Casting these out with just enough weight to keep them near the bottom and in the fish’s faces is the key to success. Too much weight and you will hang up in the rocks and too little and you risk skipping over the fish.
Pink Mini Squid
The classic lure for trolling for pink salmon is a pink mini-squid tied up on a double hook rig, behind an 8″ plain white flasher.
Storing your catch
Pink salmon are not the the most durable fish once caught. Their meat is not as tough as that of say a Chinook salmon. This means that it is essential that as soon as you land a fish, that you give it a good whack on the head and then cut its gill slits to bleed it out. This will help preserve the meat
The second step of this is keeping it cold. Warm salmon is bad salmon. A cooler full of ice, but not water that the fish is soaking in, works well. Another option is a foil or insulated catch bag for fish (Amazon link) with some reusable frozen blocks. You can either buy a commercially made catch bag for fish, or DIY yourself up one.
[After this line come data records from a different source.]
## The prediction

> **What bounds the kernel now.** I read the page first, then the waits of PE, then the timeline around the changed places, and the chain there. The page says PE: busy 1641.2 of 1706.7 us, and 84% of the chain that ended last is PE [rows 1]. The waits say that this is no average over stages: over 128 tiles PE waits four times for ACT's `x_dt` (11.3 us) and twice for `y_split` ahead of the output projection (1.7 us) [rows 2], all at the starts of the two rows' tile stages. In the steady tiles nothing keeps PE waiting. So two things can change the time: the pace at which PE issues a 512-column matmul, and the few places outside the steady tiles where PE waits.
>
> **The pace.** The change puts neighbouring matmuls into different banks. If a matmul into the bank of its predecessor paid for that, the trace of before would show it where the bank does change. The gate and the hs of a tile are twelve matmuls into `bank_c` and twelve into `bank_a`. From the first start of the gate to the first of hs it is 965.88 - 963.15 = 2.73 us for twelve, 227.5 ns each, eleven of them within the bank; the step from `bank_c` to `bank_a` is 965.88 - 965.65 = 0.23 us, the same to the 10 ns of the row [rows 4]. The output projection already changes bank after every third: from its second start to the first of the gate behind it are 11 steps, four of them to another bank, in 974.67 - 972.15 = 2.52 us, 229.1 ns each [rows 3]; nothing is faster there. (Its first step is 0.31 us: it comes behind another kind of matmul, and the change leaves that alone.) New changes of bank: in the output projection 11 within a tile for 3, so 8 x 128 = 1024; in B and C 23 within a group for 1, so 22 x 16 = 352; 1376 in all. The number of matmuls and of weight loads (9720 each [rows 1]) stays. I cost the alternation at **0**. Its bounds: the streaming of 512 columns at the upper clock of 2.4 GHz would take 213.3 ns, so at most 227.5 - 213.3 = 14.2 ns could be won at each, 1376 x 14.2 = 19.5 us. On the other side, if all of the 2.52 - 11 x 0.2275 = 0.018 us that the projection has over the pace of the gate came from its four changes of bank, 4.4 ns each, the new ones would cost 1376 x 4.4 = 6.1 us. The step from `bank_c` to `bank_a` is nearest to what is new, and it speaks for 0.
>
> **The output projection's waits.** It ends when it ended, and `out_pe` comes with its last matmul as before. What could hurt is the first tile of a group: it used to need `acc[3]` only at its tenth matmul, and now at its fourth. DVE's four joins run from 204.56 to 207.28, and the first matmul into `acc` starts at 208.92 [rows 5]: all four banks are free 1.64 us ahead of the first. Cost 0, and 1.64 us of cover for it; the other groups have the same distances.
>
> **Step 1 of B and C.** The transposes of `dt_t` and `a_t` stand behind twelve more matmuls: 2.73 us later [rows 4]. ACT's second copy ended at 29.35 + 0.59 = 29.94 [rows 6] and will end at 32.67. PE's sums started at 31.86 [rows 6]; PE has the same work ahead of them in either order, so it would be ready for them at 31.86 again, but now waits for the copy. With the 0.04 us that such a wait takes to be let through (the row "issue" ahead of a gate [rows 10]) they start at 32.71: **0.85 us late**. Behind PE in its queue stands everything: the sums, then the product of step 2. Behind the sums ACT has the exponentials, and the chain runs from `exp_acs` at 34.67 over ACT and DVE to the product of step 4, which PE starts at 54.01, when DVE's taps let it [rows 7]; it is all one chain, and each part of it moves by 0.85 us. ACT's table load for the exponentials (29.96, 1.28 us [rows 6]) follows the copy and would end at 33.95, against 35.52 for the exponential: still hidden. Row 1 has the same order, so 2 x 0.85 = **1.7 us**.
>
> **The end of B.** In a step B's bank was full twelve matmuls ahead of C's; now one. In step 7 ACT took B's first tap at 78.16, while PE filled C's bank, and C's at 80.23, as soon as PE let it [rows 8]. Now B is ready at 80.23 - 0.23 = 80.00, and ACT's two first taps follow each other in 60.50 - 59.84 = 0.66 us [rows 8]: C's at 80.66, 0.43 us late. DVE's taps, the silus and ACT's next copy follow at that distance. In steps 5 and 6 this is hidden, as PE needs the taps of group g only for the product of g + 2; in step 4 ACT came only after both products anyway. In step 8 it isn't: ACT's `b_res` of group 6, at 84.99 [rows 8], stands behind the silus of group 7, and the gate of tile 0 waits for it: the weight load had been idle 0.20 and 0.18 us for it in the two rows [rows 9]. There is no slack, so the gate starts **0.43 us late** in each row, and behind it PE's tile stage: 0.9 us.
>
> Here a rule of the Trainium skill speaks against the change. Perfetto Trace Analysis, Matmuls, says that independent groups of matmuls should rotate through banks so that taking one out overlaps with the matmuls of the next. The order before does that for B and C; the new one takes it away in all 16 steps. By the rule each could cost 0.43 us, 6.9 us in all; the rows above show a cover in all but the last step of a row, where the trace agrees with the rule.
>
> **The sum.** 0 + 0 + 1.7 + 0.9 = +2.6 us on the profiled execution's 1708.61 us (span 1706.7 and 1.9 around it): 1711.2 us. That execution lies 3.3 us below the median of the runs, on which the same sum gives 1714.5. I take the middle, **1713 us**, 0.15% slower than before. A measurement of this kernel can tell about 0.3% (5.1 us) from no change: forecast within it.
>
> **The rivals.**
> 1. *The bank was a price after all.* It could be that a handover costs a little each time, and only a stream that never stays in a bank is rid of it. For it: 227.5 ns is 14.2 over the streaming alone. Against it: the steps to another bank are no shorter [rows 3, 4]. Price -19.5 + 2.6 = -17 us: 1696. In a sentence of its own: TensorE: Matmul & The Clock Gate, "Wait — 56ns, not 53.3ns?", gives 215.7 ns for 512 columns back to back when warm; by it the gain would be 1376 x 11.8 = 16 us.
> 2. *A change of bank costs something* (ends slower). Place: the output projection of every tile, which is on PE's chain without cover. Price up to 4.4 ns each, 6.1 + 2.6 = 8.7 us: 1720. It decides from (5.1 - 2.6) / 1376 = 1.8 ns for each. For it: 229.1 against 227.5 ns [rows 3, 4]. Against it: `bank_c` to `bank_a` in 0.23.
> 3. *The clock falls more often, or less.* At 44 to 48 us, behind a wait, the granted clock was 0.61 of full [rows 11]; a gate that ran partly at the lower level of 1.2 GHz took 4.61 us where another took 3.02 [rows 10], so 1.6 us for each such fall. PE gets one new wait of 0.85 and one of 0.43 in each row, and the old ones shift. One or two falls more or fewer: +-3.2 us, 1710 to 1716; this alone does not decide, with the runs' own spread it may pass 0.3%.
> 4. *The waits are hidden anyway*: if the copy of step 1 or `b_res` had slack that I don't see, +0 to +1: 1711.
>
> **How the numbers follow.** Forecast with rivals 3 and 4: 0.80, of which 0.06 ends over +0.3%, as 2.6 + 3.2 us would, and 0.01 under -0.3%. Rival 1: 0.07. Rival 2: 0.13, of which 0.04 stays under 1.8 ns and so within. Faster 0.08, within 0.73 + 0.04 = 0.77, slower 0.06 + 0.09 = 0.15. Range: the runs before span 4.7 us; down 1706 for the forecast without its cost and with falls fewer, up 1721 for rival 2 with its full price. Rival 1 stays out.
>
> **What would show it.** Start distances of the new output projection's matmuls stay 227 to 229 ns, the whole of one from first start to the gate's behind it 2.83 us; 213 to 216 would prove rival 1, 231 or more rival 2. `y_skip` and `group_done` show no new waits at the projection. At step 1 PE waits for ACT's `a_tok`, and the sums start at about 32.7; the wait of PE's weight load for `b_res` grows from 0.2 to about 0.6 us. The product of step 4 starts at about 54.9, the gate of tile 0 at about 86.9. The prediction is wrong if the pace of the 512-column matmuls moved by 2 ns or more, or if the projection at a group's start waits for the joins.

Regardless of what method you use, keeping your pink salmon as cold as possible after you catch it, will preserve it for the final and probably most important step, cooking!
Cooking your pink salmon
People in general trash talk pink salmon and say how horrible it is. This is funny to me since it is the salmon that you get when you buy a can of salmon. Now I will admit that it isn’t as awesome as a good King salmon, but pink salmon are good eats, especially if they are prepared correctly.
The normal way most people prepare their pink salmon is to smoke it. The number of recipes is endless as is the debate as to the best one. Personally, I’m a fan of salmon candy recipes. About all you will need to do this is some time and a smoker.
Depending on your space and zeal for smoking things, smokers come from the small basic units like the tried and tested Little Chief units on up to giant units with automatic feed and propane burners. Personally, I’m shopping for a small, mid-range electric smoker (Amazon link) for my new apartment home base.
You shouldn’t just relegate pink salmon to smoking, however. I’m a fan of basic seasoning and cooking methods for salmon like in this easy salmon recipe. Of course, you can get fairly fancy as well.
Salmon to me is always best grilled or broiled and with pink salmon, you will want to give it a touch more seasoning as it is a very mild salmon. Which by the way is perfect for people that really don’t like that strong ‘salmon flavor’ that other species can have.
Wrapping up pink salmon fishing
The pink salmon run is definitely worth getting out for, especially if you have young or inexperienced anglers. They bite aggressively and are big enough to put up a good fight without being scary like a big Chinook can be.
The gear is simple and you will likely already have most of what you need laying around if you do any fishing at all. Watch your calendars and the fishing reports and get out there and catch some pink salmon while they are here!